1-1hit |
Yoshinori KITAHARA Yoh'ichi TOHKURA
In speech output expected as an ideal man-machine interface, there exists an important issue on emotion production in order to not only improve its naturalness but also achieve more sophisticated speech interaction between man and machine. Speech has two aspects, which are prosodic information and phonetic feature. For the purpose of application to natural and high quality speech synthesis, the role of prosody in speech perception has been studied. In this paper, prosodic components, which contribute to the expression of emotions and their intensity, are clarified by analyzing emotional speech and by conducting listening tests of synthetic speech.

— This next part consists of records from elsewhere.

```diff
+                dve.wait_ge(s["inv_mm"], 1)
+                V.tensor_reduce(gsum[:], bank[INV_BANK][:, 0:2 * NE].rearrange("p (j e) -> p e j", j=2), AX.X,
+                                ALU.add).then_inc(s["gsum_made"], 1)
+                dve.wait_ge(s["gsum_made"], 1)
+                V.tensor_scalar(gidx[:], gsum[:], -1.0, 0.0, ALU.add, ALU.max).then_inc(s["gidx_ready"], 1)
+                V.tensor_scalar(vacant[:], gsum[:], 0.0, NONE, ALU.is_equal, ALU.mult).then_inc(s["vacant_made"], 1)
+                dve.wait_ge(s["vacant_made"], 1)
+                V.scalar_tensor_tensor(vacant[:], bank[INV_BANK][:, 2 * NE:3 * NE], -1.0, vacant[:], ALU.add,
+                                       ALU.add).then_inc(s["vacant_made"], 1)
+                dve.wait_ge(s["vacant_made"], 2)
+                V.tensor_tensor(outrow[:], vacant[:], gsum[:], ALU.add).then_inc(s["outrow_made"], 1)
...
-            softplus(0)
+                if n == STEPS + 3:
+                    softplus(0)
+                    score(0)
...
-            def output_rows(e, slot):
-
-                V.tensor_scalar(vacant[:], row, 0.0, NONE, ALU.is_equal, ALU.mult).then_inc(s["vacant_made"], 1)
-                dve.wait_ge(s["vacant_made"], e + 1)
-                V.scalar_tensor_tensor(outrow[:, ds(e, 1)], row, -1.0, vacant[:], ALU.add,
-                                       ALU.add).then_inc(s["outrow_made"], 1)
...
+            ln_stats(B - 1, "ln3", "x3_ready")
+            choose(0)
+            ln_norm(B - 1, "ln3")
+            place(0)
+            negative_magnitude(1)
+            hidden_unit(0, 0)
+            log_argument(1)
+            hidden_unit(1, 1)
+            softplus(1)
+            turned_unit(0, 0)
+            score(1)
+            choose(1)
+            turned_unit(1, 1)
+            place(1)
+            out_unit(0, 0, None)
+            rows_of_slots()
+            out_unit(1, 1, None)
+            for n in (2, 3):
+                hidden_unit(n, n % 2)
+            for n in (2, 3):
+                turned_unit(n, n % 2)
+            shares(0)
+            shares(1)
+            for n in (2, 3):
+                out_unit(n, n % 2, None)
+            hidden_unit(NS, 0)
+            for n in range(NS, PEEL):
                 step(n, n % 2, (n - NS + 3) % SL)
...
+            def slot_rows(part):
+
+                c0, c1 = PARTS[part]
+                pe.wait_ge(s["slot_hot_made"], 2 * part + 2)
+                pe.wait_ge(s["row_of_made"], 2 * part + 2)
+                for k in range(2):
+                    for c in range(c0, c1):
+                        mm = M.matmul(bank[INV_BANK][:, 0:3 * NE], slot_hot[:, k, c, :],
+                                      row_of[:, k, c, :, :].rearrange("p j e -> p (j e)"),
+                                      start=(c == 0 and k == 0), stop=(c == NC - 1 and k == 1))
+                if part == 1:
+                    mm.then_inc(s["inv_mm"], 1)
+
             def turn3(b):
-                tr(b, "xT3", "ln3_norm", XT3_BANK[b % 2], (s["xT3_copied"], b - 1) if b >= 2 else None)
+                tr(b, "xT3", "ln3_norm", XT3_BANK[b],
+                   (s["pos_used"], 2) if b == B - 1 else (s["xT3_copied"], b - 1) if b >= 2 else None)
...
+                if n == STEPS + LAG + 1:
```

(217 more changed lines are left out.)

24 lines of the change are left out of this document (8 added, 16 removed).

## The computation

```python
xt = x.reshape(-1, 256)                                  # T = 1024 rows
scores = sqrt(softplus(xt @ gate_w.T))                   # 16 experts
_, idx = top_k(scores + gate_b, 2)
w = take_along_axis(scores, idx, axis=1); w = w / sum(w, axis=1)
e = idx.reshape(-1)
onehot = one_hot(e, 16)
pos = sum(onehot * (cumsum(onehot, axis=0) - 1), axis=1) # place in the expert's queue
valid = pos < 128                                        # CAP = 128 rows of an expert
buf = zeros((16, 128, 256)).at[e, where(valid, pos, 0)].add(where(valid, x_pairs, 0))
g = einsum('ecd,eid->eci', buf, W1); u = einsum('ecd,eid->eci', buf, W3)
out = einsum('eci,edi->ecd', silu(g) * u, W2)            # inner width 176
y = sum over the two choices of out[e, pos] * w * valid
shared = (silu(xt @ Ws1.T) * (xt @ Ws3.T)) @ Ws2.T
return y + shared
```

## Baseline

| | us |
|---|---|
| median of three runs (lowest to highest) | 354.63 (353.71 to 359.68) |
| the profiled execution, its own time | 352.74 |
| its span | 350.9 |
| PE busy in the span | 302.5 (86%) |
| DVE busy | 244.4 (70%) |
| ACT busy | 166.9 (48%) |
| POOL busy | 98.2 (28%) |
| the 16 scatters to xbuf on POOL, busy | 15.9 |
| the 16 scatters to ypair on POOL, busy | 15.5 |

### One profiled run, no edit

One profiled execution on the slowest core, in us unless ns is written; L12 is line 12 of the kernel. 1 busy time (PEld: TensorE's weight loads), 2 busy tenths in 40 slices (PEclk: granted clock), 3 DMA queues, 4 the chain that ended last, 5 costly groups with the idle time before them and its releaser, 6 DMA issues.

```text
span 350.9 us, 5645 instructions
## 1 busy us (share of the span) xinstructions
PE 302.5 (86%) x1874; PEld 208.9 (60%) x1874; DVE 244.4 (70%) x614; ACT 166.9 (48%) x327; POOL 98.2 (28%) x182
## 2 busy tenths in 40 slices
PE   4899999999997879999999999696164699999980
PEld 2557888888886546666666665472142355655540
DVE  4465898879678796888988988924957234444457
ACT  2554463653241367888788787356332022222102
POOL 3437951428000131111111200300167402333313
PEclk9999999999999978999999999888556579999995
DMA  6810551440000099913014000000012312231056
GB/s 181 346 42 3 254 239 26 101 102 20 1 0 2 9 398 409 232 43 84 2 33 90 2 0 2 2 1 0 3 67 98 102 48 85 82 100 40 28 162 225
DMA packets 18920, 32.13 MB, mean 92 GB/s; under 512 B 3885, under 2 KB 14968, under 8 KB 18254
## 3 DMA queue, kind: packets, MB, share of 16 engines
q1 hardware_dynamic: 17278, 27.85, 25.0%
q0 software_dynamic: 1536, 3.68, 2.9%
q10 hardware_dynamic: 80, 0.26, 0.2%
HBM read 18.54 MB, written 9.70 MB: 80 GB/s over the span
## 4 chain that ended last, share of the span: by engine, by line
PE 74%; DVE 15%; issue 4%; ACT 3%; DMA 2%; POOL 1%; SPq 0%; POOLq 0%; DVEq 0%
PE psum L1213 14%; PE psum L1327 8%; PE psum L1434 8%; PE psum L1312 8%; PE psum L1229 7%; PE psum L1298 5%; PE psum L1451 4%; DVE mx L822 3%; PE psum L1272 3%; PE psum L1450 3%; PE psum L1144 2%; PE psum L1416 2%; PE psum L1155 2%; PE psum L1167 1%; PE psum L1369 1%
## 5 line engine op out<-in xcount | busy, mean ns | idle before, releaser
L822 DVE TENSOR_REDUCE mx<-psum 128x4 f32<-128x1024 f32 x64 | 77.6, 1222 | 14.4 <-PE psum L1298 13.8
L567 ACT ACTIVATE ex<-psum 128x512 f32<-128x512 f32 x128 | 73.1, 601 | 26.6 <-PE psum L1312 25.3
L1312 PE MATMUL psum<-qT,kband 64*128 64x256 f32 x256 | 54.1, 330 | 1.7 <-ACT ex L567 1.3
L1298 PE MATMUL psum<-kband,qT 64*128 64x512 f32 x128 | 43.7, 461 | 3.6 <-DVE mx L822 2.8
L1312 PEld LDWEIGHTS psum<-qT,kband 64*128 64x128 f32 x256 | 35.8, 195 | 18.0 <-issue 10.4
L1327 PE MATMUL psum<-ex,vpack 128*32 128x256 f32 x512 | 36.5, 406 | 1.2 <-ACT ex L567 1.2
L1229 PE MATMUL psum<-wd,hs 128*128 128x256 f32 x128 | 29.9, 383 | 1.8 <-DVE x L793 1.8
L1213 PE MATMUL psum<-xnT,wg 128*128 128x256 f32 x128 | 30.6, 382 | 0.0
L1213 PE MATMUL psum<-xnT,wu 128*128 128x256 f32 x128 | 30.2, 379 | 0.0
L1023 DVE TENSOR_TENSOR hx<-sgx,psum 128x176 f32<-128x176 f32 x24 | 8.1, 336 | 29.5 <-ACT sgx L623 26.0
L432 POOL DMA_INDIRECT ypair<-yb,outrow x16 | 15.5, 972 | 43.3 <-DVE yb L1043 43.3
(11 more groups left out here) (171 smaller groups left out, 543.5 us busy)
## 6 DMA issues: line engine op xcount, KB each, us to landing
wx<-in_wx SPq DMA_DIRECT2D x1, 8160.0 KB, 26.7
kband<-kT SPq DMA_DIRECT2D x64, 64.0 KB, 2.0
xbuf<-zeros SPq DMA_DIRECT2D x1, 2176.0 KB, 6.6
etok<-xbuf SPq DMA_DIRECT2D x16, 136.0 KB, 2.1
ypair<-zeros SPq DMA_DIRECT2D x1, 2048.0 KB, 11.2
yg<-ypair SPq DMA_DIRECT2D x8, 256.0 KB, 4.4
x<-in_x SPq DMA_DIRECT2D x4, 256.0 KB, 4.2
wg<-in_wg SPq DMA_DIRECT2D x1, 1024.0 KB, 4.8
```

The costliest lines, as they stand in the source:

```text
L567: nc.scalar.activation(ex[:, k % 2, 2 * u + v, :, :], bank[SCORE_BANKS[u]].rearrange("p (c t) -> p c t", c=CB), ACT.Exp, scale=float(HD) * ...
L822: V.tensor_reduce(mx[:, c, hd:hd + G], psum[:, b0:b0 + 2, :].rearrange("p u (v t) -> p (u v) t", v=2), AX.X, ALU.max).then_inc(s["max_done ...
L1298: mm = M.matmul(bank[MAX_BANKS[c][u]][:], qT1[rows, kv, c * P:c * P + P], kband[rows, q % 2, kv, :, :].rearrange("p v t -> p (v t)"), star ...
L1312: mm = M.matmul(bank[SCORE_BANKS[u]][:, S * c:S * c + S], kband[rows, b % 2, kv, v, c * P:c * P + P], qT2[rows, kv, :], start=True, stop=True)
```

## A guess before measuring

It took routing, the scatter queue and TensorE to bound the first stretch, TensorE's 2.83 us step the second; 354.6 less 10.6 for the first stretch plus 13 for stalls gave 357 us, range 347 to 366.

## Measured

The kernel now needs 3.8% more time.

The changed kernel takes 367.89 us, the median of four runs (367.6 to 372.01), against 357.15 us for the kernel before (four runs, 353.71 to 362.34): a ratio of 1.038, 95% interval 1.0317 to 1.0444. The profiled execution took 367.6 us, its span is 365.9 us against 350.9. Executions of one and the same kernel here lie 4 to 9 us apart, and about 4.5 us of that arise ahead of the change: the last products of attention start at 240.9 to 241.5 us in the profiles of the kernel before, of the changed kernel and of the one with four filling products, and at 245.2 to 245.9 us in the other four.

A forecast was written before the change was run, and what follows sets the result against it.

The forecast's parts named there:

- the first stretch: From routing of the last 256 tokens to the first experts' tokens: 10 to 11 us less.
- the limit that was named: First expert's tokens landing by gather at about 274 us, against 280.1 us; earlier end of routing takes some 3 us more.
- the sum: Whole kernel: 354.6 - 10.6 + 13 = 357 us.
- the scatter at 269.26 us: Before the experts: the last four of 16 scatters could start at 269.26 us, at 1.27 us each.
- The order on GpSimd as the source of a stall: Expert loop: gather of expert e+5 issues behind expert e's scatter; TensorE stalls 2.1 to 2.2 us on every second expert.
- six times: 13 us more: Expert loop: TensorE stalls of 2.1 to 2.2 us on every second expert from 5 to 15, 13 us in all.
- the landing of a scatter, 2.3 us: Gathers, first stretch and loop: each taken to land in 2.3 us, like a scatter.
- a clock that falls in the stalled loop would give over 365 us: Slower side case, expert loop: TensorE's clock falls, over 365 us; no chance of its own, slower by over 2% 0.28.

The analysis is performed by substituting the components of neutral speech (i.e., one with no particular emotion) with those of emotional speech preserving the temporal correspondence by means of DTW. It has been confirmed that prosodic components, which are composed of pitch structure, temporal structure and amplitude structure, contribute to the expression of emotions more than the spectral structure of speech. The results of listening tests using prosodic substituted speech show that temporal structure is the most important for the expression of anger, while all of three components are much more important for the intensity of anger. Pitch structure also plays a significant role in the expression of joy and sadness and their intensity. These results make it possible to convert neutral utterances into utterances expressing various emotions. The results can also be applied to controlling the emotional characteristics of speech in synthesis by rule.